Hi Everyone,
Here is a question for teams that fully CAD out their robot before building it: How many hours does the model take (it would be helpful to include the number of people and distribution of hours)? Can this time be decreased with more CADers?
Thanks for your time,
I have never done the entire robot in full detail myself. However, to help get a better answer, you might answer some questions. How detailed does it need to be?(down to the metal, screw, wire…?) Also, how complex is your robot? Some are much more complicated then others. A picture might help approximate difficulty and time. As far as more people making less work, I’ve not had the best experience with this. It works great if you have a specific method of doing it and work closely together. It can definitely cut back on the time if done well. If done poorly, it can take just as long because parts will need redrawn if the dimensions don’t line up or communication isn’t kept.
Yes, I am thinking full detail, enough that sheet. Metal parts will be waterjetted with holes for rivets. I am wondering about both a full FRC competition robot, and also a robot which is just a chassis with a single simple manipulator (also the chassis will be heavily based on CADs from sheet metal teams).

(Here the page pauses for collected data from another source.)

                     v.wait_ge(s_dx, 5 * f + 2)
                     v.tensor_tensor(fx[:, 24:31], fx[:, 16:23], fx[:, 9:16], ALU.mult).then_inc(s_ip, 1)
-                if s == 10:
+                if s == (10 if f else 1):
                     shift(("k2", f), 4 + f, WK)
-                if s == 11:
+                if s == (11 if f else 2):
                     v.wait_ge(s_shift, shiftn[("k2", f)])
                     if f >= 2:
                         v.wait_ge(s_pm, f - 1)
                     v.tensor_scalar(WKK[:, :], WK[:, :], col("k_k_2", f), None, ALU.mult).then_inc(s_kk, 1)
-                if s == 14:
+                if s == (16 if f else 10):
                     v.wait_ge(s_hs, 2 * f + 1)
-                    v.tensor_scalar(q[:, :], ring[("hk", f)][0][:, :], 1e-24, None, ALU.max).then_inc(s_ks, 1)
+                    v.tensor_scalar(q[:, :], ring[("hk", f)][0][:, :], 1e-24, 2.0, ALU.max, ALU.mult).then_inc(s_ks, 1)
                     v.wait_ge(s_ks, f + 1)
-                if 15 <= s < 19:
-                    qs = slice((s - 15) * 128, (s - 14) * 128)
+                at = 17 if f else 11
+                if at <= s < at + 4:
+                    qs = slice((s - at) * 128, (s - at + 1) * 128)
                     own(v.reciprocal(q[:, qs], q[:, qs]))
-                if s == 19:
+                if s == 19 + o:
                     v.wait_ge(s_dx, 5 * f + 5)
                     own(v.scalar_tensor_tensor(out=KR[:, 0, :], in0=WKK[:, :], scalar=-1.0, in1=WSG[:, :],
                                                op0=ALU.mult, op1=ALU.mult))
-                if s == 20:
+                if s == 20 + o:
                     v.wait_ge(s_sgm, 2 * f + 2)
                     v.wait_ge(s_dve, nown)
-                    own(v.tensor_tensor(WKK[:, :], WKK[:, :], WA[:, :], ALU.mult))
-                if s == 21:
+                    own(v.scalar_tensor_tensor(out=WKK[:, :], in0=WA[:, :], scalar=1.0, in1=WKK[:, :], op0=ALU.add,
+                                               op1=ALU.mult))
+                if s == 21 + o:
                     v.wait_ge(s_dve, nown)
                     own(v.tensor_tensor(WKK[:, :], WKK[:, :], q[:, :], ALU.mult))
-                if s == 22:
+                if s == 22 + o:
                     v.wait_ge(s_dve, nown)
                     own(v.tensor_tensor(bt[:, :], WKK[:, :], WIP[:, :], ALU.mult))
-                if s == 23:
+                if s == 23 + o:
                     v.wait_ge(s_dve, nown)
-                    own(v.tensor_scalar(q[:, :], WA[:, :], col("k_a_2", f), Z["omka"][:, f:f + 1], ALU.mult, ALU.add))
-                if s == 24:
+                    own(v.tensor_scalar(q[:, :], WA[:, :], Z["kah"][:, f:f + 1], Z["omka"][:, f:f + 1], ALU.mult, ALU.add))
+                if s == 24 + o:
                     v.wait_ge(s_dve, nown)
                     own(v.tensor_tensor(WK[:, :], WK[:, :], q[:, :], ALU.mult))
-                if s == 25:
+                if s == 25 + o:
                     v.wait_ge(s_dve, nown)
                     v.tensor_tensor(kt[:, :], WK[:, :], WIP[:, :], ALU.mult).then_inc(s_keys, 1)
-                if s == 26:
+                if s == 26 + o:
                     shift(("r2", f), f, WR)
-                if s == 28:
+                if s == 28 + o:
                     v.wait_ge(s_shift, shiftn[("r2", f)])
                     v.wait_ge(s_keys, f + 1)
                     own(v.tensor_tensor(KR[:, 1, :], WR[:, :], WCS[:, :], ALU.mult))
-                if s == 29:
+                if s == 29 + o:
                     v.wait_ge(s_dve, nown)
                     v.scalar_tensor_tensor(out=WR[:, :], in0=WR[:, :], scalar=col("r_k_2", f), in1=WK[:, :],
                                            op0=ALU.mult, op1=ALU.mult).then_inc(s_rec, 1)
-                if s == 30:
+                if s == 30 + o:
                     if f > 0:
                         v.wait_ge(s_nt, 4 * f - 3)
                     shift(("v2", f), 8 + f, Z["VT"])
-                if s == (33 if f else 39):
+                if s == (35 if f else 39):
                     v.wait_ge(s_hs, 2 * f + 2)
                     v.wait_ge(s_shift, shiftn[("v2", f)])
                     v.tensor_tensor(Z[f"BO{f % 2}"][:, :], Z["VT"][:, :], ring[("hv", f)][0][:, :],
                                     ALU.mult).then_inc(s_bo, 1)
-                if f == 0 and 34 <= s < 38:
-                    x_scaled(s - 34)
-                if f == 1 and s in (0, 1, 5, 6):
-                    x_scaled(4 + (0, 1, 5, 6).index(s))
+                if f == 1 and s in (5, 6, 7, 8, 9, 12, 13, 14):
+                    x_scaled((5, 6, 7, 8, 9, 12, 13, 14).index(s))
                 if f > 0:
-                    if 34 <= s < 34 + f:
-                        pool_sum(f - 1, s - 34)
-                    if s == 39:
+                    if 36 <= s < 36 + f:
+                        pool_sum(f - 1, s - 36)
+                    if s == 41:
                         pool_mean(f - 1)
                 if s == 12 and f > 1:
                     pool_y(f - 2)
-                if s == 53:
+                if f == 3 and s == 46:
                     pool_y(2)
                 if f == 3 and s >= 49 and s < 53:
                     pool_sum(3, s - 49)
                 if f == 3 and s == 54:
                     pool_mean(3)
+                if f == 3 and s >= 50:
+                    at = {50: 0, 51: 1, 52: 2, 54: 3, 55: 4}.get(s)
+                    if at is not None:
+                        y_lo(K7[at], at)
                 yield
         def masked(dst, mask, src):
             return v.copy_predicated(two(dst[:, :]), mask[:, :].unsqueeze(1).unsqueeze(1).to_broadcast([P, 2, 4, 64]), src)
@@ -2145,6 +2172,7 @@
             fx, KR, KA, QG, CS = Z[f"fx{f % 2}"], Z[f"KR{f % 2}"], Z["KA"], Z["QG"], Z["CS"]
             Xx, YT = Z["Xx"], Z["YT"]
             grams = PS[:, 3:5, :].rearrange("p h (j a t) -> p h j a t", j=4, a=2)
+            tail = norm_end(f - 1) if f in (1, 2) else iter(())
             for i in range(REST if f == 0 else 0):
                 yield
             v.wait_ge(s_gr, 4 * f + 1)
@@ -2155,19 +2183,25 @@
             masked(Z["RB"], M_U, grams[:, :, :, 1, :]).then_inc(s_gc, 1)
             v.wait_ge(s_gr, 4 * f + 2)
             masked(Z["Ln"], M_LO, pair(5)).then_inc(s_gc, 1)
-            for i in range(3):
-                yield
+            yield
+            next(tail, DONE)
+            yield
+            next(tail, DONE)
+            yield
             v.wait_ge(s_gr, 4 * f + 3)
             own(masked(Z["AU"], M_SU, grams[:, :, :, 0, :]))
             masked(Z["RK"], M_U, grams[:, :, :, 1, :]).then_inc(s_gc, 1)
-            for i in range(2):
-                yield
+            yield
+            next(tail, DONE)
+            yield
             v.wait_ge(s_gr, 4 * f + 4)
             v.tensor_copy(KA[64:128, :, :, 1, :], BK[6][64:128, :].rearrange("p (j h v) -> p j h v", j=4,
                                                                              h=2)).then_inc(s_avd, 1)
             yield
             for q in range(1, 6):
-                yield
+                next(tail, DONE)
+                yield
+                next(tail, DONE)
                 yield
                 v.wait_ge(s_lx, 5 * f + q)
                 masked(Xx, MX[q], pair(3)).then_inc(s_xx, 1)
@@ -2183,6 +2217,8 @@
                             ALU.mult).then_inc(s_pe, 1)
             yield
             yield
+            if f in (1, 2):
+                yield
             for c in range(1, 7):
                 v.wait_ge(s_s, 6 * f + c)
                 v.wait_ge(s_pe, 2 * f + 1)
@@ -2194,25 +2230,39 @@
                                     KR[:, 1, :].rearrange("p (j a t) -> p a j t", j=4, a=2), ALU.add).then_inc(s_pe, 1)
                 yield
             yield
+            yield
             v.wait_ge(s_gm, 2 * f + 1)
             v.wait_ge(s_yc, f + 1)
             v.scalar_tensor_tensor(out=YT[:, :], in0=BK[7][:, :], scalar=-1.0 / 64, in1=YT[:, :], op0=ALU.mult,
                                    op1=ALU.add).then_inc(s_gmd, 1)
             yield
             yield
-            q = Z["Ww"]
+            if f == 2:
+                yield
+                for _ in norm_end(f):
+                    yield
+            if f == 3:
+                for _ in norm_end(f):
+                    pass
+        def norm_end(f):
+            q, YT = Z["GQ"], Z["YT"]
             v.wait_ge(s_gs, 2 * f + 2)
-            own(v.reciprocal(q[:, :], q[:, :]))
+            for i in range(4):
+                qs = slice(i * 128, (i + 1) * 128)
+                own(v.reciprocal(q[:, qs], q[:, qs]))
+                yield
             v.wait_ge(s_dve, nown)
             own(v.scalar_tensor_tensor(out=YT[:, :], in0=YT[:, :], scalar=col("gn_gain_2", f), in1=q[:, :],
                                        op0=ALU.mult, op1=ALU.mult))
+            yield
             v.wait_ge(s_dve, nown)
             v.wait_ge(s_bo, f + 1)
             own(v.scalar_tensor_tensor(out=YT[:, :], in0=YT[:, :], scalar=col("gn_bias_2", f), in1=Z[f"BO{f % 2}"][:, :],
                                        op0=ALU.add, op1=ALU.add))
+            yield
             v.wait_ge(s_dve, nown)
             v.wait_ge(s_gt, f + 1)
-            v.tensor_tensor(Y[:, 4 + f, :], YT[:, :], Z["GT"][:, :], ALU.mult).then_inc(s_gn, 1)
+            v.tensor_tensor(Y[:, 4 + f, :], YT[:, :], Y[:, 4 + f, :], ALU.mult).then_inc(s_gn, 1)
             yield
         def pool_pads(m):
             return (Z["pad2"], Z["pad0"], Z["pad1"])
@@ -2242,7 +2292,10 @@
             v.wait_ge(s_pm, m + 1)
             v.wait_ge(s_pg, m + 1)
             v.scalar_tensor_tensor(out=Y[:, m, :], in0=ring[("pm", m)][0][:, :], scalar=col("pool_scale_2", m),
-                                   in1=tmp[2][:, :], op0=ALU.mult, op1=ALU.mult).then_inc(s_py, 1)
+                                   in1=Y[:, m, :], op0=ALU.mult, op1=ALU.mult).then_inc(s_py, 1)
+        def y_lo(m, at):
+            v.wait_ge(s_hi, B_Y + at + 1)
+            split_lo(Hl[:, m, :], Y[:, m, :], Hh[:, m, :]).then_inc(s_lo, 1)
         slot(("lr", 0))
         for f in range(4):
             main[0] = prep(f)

I have done the complete CAD for the past 2 years. I have to tell you, it takes a lot of work. I suggest spending preseason teaching 2 to 3 other team members who you trust how to use Autodesk Inventor, so that they will be prepared for season. The way I generally do it is CAD everything needed for waterjet cutting/ manufacturing. We send all of this out as soon as possible (end of 2nd week to beginning of 3rd). This tends to require about 25 hours of work. It includes the assembly, all part files, file structure, part drawings (most important aspect of CAD. Make sure you are really good at these). This starts with a chassis, btw.
After we meet our deadline, I begin to CAD everything else. First comes E Boards, with all of the modules on them. Then comes chain, wheels, pneumatic hardware, part coloring (I can get obsessive with that). Eventually I will do the pneumatic runs, and last the E Wiring (which I only do an overview of. Theres no reason to get meticulous there).
All in all, I would say that CAD takes upwards of 100 hours, if you wish to do EVERYTHING, and prepare a submission to the Excellence in Design Award. You’ll see this year’s CAD below, for reference.
http://img607.imageshack.us/img607/1705/team1515.png](http://imageshack.us/photo/my-images/607/team1515.png/)
If you know your CAD software really well and already have a design with zero issues memorized, you can probably model it in a day or two. However this is rarely the case in reality, as the reason to use CAD is to find problems and fix them before spending money making physical prototypes. So the time it takes to model the robot is proportional to exactly how much you design everything ahead of time and fix problems.
On 228, we only model what we need to build the robot, which is primarily everything mechanical (and large control system components for mounting locations and weight/volume considerations). Adding screws, wiring, pneumatics tubing, etc. doesn’t necessarily help us, is very time consuming, and in an assembly already with several hundred parts, adding these really start to bog down your computer.
Instead, what we do is assign a part number (such as 11-DRV-012) to every custom or modified part on our robot, draw up a 2D machine drawing for said part, and either send that (along with the CAD model) to our machine shop sponsors or print it out tobe machined on the manual mill or lathe in our shop. We then put all of these part drawings into a binder, which theoretically could be used to build an exact clone of our robot.
Here’s the CAD model of our 2011 robot. This was probably about 80-120 man-hours of work, with the average probably around 4-6 man-hours of work a day for the first three or four weeks.
Adding more people can help or can hinder (it all depends on communication and organization); you will need a robust revision control scheme to keep all changes to the CAD models updated and propagated to other group members. Things being designed in parallel also need careful attention paid to interfaces between the subsystems, and making sure they do not try to occupy the same space, and that the still work as a system.